A resposta deve priorizar contenção de endpoints com instalação suspeita de RMS, preservação de artefatos e revisão da linha do tempo entre e-mail, download, extração e execução. Em paralelo, a organização deve validar se a ferramenta de acesso remoto existe no inventário aprovado; quando não houver justificativa operacional, a instalação deve ser removida, credenciais do usuário afetado devem ser revisadas e sessões autenticadas abertas durante a janela de exposição devem ser avaliadas. Como o alvo tinha função sensível em compras e política institucional, a revisão deve incluir documentos acessados, caixas de correio, autenticações recentes e possíveis alterações em regras de e-mail, sem presumir vazamento quando a telemetria não demonstrar esse evento.

Na prevenção, o controle mais efetivo combina filtragem de e-mail, inspeção de links, bloqueio de execução por reputação e política de allowlist para ferramentas de acesso remoto. Arquivos com dupla extensão devem gerar alerta de alta prioridade, principalmente quando originados de downloads externos e acompanhados de compactação em camadas. Serviços de compartilhamento não essenciais podem ser bloqueados ou colocados atrás de isolamento de navegador e análise de conteúdo. Para equipes de segurança em organizações com relação com Ucrânia, reconstrução, desenvolvimento regional ou financiamento, a campanha também justifica reforço de simulações defensivas e playbooks de triagem para mensagens jurídicas inesperadas.

  • Isolar endpoints com instalação não autorizada de RMS e preservar eventos de processo, arquivo, rede e instalação MSI.
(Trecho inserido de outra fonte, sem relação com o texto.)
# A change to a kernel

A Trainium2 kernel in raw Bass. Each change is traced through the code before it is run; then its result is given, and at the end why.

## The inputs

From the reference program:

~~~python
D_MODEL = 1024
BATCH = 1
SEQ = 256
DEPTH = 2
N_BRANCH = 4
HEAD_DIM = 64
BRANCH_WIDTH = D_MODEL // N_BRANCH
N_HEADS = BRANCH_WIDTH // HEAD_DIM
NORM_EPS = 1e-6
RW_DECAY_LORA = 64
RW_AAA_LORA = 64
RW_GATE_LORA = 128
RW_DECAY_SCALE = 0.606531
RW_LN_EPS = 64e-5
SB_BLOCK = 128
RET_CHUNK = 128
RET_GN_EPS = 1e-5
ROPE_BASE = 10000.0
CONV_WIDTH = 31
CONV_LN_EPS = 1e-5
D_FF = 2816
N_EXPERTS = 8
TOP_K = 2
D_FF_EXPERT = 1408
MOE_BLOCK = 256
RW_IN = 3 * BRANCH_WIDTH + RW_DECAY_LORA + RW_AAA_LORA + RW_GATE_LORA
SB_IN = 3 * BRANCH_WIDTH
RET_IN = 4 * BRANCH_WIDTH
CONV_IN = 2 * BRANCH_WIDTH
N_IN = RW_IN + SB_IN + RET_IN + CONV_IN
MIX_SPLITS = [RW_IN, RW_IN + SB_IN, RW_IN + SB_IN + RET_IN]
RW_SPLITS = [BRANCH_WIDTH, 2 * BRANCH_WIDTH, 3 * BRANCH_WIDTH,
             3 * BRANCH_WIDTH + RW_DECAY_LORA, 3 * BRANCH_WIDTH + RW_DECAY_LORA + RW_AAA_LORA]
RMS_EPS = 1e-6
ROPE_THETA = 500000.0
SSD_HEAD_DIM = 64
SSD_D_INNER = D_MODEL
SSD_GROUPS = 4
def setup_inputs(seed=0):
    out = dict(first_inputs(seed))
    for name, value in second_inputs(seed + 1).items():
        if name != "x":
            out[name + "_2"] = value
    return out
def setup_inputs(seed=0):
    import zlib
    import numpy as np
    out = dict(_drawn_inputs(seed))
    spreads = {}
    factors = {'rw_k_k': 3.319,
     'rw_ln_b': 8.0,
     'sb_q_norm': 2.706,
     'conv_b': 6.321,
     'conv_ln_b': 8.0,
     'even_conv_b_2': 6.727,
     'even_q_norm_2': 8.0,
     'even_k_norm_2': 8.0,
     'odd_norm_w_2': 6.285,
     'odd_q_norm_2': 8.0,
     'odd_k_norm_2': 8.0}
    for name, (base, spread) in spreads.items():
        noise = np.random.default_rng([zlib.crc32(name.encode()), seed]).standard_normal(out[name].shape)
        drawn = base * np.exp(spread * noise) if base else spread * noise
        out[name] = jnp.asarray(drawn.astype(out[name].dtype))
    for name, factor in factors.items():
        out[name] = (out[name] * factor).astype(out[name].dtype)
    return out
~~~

  • Bloquear ou submeter a análise reforçada downloads de arquivos compactados vindos de serviços de compartilhamento quando associados a e-mails externos sensíveis.
  • Criar detecção para dupla extensão em executáveis, especialmente arquivos que aparentam ser PDF em pastas de usuário.
  • Aplicar allowlist ou controle explícito para ferramentas de administração remota, incluindo RMS e softwares equivalentes.
  • Revisar acessos, sessões e documentos manipulados por usuários jurídicos, financeiros e de procurement durante a janela de possível comprometimento.